Raw Materials of the Humanities

Nitrocellulose: A Material History of the Humanities

Photograph of deteriorated celluloid motion picture film decomposed in powder form. Celluloid is derived from nitrocellulose.
© National Archives and Records Administration (or: U.S. National Archives)

This PhD project investigates nitrocellulose and its significance for the history of the humanities in the 19th and 20th centuries. I focus on the material resources collodion and celluloid, both products of nitrocellulose, which played pivotal roles in shaping media technologies including photographic processes and cinematography. Through case studies, the project addresses working practices and knowledge techniques in the humanities, such as the application of the collodion wet plate process in archaeological photography or the production of educational films in the field of cultural history.

 

Of interest are, first, the working practices of humanities scholars as they engaged with these materials, revealing how the material properties of collodion and celluloid were inscribed into the production, transfer, and storage of knowledge within the humanities.
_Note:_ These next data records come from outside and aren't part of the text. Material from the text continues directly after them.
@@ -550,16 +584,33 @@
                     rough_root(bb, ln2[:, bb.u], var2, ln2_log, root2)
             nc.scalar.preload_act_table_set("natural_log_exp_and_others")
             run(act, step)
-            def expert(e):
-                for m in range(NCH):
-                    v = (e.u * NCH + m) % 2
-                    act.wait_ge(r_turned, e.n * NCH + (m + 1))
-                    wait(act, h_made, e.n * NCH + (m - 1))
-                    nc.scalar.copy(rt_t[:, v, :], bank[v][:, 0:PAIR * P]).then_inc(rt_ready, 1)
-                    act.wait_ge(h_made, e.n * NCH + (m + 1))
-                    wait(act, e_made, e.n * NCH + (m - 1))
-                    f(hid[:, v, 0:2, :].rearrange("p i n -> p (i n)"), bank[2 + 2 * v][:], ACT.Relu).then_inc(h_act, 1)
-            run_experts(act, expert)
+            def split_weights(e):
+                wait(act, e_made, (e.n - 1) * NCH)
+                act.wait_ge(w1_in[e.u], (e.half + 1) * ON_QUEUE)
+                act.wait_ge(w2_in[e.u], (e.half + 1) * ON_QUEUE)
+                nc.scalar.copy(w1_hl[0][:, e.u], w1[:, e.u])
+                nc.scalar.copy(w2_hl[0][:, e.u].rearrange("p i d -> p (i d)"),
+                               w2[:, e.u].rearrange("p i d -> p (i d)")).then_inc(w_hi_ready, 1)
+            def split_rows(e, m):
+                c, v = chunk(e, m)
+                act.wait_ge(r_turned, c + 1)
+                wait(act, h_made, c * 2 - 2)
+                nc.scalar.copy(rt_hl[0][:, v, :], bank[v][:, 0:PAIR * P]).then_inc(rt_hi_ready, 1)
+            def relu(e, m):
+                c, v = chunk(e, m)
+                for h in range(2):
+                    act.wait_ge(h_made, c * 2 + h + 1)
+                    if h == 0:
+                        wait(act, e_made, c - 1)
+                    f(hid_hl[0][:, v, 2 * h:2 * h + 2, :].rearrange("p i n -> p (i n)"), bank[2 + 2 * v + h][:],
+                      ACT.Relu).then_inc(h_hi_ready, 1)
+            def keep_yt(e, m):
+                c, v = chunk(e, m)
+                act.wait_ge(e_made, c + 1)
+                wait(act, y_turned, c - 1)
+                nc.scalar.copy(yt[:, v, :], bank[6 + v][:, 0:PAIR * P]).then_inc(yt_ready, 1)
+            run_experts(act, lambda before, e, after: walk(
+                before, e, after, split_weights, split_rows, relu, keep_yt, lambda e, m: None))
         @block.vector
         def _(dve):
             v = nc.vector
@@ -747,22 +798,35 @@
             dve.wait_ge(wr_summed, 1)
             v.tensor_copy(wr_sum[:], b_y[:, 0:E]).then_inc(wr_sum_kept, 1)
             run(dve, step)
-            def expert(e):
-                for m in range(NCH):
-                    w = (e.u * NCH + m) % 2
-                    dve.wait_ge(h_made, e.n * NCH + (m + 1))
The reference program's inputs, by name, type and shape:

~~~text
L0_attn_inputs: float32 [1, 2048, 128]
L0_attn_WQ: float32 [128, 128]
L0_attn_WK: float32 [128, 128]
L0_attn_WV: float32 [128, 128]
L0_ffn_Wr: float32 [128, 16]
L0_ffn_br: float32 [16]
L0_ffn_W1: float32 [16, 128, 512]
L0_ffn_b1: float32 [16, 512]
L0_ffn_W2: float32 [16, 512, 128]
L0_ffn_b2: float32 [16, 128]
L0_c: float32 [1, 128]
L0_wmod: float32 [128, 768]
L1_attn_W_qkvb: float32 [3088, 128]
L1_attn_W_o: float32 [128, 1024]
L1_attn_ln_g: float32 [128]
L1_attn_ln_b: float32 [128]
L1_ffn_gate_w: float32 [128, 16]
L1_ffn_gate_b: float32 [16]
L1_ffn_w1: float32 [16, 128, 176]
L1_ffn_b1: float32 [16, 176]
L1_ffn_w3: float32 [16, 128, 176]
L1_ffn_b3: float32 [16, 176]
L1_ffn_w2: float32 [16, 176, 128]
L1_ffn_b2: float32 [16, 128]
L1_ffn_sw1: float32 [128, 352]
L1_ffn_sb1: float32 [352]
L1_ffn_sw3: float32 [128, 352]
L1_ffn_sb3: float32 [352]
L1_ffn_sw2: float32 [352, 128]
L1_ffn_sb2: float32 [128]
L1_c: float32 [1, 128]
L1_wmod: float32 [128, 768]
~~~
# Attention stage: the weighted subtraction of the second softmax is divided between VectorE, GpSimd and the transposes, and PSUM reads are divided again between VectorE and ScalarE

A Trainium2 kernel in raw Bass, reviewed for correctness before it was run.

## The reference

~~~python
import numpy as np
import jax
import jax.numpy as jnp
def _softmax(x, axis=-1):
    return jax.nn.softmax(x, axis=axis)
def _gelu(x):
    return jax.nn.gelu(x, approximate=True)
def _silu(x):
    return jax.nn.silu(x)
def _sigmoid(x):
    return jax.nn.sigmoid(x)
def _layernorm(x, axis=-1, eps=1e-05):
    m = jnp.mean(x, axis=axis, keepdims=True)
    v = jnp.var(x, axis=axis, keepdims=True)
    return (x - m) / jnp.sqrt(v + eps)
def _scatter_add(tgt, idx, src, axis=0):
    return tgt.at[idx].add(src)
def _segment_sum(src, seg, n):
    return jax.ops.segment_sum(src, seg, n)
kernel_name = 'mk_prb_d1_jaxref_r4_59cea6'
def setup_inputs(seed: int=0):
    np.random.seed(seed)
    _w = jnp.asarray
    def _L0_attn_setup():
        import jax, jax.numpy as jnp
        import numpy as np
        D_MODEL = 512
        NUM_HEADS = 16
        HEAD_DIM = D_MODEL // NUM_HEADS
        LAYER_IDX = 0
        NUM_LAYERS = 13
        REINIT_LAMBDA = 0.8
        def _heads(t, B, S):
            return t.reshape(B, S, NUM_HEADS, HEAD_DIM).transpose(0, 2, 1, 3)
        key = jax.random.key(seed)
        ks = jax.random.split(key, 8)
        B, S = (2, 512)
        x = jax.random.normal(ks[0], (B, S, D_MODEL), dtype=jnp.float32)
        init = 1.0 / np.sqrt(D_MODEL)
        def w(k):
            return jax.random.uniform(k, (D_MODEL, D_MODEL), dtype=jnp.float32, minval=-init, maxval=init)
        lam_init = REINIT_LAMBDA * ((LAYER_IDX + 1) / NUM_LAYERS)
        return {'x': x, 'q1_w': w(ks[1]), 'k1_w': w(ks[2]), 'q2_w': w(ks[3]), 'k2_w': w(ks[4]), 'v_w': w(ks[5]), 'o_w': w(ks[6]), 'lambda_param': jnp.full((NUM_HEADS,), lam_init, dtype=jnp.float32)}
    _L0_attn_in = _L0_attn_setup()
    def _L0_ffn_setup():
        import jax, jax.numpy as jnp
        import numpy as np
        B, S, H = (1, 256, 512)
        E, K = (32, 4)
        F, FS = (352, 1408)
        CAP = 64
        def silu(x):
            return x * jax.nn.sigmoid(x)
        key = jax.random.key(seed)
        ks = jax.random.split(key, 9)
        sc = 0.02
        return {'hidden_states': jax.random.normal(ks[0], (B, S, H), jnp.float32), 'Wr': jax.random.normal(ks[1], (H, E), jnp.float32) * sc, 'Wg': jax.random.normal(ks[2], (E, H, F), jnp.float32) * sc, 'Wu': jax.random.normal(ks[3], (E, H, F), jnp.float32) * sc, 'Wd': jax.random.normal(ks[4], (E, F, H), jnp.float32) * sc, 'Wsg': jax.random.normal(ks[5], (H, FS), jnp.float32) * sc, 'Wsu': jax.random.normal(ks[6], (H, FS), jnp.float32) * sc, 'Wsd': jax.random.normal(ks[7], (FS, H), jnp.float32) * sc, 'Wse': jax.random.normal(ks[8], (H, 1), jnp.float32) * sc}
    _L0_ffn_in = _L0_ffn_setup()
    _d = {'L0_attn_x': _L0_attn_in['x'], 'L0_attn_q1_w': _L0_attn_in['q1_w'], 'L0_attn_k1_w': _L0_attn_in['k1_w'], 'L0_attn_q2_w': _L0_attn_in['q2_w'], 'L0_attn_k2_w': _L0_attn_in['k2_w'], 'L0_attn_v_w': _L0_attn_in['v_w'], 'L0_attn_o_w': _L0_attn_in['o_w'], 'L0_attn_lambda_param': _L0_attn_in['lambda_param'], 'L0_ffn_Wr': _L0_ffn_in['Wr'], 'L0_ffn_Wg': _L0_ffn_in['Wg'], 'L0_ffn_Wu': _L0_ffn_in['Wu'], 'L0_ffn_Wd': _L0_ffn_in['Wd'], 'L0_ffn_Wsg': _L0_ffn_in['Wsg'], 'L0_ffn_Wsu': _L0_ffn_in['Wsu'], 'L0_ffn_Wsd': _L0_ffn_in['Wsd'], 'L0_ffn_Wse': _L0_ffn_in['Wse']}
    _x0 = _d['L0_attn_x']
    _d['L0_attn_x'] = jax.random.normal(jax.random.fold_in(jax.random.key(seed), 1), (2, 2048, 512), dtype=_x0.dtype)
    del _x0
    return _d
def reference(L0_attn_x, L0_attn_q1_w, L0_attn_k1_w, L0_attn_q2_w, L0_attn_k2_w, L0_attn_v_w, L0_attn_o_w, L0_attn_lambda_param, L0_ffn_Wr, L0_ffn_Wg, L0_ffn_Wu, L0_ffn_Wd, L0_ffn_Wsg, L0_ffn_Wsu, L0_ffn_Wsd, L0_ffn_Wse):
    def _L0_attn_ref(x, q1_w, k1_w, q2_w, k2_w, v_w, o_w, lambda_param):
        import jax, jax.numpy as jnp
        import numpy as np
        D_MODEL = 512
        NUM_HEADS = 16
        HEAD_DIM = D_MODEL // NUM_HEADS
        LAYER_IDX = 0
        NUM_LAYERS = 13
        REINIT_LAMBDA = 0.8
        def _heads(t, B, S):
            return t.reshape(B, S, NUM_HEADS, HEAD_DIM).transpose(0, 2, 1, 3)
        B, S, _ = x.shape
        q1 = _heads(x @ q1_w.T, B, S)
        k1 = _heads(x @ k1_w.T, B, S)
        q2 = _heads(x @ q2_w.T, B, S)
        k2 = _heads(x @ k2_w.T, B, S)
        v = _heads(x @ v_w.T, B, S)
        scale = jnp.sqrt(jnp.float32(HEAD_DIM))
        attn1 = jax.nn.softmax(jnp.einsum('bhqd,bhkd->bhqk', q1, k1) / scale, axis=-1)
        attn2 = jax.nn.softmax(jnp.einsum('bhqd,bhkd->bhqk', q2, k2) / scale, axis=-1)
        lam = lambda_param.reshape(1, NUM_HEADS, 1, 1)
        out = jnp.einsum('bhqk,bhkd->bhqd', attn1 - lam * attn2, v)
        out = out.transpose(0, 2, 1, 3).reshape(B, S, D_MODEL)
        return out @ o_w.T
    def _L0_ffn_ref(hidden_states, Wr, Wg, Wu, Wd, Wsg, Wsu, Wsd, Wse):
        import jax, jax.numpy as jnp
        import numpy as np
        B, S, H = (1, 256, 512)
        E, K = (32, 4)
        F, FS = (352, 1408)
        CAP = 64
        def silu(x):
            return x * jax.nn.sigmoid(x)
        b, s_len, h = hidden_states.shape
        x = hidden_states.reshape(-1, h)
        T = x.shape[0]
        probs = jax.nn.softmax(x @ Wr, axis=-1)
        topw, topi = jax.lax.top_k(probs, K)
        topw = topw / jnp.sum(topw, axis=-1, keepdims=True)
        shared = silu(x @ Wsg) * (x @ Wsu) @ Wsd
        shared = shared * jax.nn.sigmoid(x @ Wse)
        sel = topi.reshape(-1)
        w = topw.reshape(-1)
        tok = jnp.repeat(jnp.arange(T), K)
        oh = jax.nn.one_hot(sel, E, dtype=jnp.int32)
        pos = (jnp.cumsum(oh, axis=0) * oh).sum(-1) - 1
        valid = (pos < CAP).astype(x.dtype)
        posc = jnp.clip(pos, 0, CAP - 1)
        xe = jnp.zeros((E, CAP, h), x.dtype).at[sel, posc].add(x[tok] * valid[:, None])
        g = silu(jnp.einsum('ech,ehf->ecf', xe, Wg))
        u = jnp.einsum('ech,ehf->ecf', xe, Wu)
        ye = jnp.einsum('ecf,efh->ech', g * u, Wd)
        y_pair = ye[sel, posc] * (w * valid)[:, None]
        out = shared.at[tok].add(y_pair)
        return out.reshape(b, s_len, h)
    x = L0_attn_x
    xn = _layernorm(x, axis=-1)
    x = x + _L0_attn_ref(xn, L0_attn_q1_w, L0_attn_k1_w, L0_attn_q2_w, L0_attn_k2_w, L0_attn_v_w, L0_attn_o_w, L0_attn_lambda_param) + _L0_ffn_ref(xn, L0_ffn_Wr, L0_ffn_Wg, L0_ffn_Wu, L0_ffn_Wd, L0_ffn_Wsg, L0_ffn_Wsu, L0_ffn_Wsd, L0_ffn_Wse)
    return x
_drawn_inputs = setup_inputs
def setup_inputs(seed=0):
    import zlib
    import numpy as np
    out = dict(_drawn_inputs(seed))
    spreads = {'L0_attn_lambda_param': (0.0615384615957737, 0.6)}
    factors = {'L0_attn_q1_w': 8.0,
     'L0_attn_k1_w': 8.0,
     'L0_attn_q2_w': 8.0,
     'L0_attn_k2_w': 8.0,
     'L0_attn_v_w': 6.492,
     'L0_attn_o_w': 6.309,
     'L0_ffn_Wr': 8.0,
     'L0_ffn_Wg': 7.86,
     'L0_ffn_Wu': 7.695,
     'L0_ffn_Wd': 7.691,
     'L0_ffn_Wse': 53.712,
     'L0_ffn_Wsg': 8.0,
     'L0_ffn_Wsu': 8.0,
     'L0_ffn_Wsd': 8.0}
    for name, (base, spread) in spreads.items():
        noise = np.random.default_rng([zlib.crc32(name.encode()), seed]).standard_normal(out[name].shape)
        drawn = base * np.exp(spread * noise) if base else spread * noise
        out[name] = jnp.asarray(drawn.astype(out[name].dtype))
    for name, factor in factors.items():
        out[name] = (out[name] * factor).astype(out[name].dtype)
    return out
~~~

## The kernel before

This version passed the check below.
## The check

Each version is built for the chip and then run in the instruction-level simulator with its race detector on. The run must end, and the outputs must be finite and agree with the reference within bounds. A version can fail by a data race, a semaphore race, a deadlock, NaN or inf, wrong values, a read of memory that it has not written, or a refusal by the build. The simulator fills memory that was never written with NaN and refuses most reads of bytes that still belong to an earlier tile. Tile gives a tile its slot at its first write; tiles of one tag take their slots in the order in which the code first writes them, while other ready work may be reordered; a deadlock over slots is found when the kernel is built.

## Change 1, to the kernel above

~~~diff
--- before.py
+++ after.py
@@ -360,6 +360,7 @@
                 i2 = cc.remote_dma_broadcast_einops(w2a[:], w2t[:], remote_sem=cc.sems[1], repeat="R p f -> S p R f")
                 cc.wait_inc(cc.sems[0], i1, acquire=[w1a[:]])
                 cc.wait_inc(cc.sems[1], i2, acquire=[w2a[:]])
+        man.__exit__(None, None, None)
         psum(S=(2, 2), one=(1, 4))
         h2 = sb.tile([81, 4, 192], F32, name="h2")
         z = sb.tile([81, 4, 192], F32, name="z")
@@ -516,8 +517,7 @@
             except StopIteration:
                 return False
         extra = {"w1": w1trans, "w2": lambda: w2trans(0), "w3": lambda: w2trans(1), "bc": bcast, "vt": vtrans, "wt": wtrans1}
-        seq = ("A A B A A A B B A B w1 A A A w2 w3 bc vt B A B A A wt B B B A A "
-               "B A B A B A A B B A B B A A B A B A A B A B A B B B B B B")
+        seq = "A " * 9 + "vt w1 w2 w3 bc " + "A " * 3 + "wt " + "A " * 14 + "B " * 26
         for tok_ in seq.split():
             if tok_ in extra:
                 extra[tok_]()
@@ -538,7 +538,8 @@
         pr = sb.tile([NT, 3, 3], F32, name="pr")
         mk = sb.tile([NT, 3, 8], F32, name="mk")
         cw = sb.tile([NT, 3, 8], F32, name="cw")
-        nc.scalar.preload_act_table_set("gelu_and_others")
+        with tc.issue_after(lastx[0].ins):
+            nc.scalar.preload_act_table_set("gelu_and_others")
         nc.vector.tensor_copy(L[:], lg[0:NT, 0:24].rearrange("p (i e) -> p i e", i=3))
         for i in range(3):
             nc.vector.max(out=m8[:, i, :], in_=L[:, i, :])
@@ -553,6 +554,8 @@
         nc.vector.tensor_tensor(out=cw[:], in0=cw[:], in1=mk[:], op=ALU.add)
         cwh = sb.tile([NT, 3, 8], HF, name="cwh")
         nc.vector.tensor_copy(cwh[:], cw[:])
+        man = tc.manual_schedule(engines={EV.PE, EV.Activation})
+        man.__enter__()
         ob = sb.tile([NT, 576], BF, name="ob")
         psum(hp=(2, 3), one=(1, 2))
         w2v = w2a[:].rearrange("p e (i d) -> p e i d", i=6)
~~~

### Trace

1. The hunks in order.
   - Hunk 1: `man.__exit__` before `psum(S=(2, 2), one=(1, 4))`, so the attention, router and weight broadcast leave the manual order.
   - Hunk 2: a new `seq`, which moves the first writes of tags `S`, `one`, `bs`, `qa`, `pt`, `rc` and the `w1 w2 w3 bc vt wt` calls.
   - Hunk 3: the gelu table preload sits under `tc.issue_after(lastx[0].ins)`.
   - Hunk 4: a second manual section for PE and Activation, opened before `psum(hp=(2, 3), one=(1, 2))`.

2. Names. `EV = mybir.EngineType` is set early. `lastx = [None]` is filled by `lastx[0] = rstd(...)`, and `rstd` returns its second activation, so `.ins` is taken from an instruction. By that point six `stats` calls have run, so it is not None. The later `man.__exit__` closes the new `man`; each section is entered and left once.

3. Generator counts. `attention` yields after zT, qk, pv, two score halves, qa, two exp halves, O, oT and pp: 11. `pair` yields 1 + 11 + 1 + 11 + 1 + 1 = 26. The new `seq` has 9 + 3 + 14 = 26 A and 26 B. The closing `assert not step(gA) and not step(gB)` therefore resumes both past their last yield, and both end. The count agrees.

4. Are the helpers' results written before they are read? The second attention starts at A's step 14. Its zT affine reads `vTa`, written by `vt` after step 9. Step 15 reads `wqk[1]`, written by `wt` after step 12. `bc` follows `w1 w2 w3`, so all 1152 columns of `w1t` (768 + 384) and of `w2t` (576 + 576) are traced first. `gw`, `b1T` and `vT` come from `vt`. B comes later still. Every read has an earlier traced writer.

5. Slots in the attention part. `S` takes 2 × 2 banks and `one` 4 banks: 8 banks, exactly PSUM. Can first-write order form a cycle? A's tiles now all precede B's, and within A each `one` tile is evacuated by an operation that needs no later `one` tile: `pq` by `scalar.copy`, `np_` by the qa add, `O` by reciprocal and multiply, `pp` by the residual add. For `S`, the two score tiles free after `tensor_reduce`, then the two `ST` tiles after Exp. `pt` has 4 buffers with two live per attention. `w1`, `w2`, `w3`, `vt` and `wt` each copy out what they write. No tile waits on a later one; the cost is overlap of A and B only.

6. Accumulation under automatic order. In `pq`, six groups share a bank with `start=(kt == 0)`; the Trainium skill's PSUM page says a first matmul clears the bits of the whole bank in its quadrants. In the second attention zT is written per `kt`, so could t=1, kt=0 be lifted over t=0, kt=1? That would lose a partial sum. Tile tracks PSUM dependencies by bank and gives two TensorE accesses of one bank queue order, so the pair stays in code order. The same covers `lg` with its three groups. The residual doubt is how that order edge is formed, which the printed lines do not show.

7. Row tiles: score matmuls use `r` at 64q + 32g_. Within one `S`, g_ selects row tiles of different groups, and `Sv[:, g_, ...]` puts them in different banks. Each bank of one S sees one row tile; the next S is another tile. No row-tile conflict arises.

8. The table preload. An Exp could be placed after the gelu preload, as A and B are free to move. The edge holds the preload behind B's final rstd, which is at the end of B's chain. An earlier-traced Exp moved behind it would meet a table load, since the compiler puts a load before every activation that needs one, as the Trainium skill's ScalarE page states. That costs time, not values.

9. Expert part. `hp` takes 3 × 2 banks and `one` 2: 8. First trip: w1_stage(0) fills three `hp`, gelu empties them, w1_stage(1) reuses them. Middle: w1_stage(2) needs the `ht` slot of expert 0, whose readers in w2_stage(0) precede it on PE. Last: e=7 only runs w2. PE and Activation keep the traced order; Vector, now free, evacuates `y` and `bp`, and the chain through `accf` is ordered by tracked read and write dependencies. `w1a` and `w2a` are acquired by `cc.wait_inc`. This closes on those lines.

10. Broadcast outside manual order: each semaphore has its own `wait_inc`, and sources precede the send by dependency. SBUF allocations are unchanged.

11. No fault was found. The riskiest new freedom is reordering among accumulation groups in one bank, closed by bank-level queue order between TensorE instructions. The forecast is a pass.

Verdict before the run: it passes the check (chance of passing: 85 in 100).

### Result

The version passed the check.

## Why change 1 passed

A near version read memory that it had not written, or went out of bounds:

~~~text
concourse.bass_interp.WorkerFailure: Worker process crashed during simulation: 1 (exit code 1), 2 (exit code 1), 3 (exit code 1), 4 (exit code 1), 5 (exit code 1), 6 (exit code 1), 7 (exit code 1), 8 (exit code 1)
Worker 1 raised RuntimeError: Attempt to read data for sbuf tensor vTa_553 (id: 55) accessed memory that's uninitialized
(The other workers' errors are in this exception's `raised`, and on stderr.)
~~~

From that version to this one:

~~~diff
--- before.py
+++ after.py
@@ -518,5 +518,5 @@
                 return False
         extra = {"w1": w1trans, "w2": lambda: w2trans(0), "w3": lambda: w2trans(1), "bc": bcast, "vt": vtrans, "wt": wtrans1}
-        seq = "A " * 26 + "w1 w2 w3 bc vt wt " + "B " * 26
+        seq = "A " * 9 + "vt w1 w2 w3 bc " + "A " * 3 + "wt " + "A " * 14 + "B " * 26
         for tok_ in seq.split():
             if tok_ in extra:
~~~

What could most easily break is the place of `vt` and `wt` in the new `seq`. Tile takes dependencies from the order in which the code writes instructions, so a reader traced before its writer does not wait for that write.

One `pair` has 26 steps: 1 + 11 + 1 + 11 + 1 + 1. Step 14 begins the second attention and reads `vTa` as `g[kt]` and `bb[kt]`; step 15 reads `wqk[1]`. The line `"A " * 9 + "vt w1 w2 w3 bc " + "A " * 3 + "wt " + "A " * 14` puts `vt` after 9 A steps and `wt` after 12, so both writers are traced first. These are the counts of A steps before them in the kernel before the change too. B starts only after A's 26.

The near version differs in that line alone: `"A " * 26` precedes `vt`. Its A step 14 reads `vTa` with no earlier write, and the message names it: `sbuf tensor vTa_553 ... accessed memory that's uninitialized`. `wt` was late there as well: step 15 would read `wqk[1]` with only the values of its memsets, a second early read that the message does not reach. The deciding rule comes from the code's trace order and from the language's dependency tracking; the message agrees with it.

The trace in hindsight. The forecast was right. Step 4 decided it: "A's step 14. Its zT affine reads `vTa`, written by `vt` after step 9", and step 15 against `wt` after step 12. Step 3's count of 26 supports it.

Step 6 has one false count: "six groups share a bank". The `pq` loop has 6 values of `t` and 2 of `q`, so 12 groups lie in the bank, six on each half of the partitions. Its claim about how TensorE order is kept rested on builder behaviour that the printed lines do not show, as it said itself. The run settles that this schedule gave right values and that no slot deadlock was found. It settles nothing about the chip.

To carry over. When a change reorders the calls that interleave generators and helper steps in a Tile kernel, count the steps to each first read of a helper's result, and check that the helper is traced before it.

My second focus is on the raw materials of nitrocellulose-based media technologies themselves—cotton, saltpeter, camphor.

 

The subproject examines the extraction, transportation, and processing of raw materials, tracing the ecological, economic, political, and industrial contexts through which they were transformed into media of knowledge. By situating the media practices of the humanities and the emergence of humanities disciplines within the broader material history of nitrocellulose, the project highlights how these processes were embedded in global networks shaped by ecological, economic, and colonial power structures. These intricate networks are themselves resources that, I argue, have been of great importance to the epistemes of the humanities.